Open access vision publication for this presentation: http://arxiv.org/abs/1308.2410
Designing, analyzing and optimizing applications for rapidly evolving computer systems is often a tedious, ad-hoc, costly and error prone process due to an enormous number of available design and optimization choices combined with complex interactions between all components. Auto-tuning, run-time adaptation and machine learning based techniques have been investigated for more than a decade to address some of these challenges but are still far from the widespread production use. This is not only due to large optimization spaces, but also due to a lack of a common methodology to discover, preserve and share knowledge about behavior of existing computer systems with ever changing interfaces of analysis and optimization tools.
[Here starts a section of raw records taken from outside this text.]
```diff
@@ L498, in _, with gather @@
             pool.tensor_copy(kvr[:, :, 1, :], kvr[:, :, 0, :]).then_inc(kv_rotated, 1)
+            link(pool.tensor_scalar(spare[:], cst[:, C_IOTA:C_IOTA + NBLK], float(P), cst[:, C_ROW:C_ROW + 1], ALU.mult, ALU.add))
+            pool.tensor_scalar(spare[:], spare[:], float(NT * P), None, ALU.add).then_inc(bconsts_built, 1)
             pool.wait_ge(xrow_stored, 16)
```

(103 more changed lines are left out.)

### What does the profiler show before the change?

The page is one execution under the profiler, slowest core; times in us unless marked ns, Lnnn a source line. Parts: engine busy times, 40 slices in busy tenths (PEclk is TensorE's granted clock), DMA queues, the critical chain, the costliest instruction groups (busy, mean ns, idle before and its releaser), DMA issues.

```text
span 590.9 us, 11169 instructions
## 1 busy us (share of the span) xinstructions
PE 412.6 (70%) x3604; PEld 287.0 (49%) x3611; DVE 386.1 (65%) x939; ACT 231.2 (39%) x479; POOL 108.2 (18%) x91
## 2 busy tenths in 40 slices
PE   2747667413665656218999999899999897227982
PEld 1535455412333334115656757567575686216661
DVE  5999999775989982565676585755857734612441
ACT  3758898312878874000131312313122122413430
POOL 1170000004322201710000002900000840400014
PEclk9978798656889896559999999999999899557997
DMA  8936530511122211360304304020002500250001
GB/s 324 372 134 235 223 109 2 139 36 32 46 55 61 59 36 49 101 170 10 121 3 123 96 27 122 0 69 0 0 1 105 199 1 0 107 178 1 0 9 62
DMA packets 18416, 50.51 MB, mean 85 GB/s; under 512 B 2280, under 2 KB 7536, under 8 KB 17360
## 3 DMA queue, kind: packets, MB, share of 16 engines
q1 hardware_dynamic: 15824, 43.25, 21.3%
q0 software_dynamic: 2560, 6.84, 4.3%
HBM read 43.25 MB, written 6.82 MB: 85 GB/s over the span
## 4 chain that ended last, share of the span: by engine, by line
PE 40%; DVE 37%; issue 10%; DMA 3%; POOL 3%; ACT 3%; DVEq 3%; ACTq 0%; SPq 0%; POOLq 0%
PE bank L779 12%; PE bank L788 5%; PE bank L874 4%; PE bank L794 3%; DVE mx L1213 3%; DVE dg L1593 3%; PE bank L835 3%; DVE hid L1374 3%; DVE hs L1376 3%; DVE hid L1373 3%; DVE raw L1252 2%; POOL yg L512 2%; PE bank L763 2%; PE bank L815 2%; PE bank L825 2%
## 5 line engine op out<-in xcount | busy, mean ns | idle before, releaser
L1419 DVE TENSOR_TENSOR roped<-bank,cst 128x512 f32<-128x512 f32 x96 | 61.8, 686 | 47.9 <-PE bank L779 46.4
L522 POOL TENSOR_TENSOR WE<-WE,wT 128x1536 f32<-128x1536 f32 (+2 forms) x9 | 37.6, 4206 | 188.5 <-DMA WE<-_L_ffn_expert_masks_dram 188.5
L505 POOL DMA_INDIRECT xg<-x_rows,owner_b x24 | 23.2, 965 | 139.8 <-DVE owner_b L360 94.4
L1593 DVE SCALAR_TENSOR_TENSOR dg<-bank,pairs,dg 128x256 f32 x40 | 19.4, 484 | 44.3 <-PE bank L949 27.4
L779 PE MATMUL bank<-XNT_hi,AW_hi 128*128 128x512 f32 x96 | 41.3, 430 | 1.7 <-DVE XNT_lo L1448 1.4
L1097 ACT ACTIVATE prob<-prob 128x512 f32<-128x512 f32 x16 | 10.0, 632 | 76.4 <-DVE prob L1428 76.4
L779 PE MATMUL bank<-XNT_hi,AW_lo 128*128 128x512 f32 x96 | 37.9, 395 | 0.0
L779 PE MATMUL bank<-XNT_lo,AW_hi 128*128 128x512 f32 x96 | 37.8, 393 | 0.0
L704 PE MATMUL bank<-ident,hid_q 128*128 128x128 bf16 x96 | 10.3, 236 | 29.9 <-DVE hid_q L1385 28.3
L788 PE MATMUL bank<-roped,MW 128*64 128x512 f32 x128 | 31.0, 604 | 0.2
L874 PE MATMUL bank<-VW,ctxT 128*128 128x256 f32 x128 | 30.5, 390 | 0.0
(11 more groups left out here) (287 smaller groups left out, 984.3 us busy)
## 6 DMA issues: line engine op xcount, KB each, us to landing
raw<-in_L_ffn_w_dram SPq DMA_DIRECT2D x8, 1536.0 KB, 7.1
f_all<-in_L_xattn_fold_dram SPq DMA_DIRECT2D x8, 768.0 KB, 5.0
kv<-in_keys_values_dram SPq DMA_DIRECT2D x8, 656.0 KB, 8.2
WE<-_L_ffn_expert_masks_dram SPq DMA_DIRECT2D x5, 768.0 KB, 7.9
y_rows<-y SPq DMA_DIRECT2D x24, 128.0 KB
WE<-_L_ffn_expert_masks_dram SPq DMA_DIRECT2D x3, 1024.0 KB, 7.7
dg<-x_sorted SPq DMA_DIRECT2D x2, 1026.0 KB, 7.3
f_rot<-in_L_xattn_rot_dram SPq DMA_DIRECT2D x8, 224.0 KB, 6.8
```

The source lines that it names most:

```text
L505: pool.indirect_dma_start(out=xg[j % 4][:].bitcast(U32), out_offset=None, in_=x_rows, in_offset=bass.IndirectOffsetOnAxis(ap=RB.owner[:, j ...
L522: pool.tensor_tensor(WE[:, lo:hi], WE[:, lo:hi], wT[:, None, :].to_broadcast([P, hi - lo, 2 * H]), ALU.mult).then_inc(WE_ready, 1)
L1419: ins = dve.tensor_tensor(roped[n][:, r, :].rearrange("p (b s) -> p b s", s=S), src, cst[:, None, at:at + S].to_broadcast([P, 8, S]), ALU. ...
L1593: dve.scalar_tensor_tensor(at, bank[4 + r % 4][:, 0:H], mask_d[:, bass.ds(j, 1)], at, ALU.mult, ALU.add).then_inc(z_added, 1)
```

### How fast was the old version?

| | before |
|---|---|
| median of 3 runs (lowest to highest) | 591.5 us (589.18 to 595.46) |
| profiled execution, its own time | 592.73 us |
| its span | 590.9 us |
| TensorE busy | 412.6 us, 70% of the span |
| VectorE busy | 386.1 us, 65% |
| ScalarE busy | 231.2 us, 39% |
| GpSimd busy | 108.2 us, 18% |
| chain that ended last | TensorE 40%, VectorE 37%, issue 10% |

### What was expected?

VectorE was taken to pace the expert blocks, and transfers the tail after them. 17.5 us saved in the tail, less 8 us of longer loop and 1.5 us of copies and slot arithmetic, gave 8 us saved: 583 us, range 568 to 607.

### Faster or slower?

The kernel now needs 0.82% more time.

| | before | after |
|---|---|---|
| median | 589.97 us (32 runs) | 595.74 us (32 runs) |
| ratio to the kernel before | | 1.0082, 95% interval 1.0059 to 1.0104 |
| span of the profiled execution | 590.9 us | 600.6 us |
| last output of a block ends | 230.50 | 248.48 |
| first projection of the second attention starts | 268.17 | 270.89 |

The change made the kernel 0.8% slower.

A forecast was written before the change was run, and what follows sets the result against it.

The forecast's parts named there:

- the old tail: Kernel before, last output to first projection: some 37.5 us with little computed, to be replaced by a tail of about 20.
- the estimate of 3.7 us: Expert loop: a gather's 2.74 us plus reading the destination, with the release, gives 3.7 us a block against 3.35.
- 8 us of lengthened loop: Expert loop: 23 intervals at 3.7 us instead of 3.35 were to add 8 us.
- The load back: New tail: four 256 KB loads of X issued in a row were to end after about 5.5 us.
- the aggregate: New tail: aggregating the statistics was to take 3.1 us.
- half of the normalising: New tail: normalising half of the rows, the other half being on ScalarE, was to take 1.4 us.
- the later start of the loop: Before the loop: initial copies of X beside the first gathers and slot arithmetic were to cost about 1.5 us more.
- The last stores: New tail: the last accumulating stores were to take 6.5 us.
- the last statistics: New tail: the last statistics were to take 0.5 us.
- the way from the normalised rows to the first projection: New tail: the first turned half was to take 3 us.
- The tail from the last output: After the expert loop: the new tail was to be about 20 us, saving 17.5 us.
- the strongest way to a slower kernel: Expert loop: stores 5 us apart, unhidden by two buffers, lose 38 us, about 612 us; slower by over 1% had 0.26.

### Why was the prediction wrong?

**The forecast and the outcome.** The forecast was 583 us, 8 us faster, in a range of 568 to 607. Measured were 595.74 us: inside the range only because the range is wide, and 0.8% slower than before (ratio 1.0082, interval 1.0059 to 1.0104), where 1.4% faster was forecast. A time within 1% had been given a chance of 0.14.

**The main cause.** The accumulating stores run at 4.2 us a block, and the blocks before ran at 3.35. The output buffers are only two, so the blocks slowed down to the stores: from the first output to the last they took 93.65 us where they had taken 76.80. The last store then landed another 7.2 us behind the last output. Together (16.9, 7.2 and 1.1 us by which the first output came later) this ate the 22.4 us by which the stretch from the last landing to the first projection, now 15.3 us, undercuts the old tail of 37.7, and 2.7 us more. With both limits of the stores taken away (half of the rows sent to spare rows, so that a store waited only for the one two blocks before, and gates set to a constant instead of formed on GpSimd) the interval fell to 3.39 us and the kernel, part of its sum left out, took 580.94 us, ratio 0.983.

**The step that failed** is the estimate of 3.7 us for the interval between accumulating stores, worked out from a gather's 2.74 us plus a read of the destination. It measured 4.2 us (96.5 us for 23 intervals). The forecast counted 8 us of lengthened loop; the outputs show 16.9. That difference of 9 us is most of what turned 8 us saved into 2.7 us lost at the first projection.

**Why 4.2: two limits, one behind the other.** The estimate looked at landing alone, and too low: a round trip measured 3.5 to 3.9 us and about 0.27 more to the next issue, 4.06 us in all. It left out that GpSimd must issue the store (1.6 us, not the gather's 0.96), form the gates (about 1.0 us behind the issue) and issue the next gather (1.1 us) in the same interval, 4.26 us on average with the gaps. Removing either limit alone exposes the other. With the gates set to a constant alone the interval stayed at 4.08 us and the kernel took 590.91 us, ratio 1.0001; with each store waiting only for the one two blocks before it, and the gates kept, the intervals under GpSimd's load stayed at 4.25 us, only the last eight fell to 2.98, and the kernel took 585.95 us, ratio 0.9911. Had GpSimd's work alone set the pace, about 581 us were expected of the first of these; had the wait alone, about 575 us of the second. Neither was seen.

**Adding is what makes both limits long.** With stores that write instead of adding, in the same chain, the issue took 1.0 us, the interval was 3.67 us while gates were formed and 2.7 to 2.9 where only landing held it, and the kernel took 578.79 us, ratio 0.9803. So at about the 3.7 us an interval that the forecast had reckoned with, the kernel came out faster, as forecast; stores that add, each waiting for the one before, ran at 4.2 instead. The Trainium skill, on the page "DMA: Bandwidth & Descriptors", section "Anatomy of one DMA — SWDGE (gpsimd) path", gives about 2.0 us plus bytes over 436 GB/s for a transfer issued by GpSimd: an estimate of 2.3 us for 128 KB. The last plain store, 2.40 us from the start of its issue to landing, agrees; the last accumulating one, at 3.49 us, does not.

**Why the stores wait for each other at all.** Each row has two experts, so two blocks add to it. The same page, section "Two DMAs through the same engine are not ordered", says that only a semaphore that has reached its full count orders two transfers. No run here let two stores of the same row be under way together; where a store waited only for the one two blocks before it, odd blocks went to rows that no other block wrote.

In this talk I presented a new version of the modular, open source Collective Mind Framework and Repository (cTuning.org, c-mind.org/repo) for collaborative and statistical analysis and optimization of program and architecture behavior. Motivated by physics, biology and AI sciences, this framework helps researchers to gradually expose tuning choices, properties and characteristics at multiple granularity levels in existing systems through multiple plugins. These plugins can be easily combined like LEGO to build customized collaborative or private in-house repositories of shared data (applications, data sets, codelets, micro-benchmarks and architecture descriptions), modules (classification, predictive modeling, run-time adaptation) and statistics from multiple program executions. Collected data is continuously analyzed and extrapolated using online learning to predict better optimizations or hardware configurations to effectively balance performance, power consumption and other characteristics.
This approach was initially validated in the MILEPOST project to remove the training phase of a machine learning based self-tuning compiler, and later extended in the Intel Exascale Lab to connect various tuning tools with an in-house customized repository. During this talk, I will demonstrate the auto-tuning using the new version of this framework and off-the-shelf mobile phones while describing encountered challenges and possible solutions.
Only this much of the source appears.